Néanmoins, une nouvelle mutation de la menace va bien vite raviver les
rivalités : en 1995, la France est pour la première fois victime du terrorisme
islamiste. La filiation de ce dernier avec l’Algérie justifie naturellement
l’intervention de la DST tandis que la lutte contre l’islam radical et la surveillance
des banlieues (d’où étaient issus les membres du groupe Kelkal) légitiment pour
leur part l’action des Renseignements généraux. En pleine gestion de crise, ces
guerres de chapelles lassent les autorités politiques et contraignent même le
Président de la République à rappeler à l’ordre tous les chefs de services lors
d’une réunion à l’Élysée, le 10 septembre 1995 (2).

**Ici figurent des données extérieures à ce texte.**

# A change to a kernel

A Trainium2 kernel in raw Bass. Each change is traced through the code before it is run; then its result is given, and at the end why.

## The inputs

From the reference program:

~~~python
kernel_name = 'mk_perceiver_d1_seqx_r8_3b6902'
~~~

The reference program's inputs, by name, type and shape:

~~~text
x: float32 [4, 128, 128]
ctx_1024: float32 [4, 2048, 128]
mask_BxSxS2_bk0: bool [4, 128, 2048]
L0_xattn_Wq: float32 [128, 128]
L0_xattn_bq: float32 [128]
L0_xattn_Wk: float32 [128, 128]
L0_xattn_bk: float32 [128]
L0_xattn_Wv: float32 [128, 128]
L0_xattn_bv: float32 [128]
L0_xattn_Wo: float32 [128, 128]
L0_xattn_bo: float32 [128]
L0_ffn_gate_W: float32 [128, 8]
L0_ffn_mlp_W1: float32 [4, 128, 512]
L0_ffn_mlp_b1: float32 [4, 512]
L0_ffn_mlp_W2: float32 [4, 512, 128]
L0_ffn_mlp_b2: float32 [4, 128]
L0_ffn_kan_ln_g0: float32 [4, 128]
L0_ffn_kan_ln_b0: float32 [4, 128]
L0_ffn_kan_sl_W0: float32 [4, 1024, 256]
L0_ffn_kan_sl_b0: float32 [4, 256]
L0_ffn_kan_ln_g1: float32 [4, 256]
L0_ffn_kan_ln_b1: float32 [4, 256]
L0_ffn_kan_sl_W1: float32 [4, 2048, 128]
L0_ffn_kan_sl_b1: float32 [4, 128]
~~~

Cette intervention ne suffira pourtant pas à créer les conditions d’une
coopération enfin pacifiée entre les différentes instances. Ainsi Yves Bertrand,
directeur adjoint puis directeur central des Renseignements généraux de 1992 à
2003, incarnera cette réticence à une collaboration fructueuse, et ce dans un
contexte tendu de cohabitation qui génère une forte méfiance réciproque entre le
(1) Fraction armée révolutionnaire libanaise, organisation terroriste créée en 1979 par Georges Ibrahim
Abdallah.
(2) Sur ce point, se reporter à Floran Vadillo, « L’Élysée » et l’exercice du pouvoir…, op. cit., p. 235.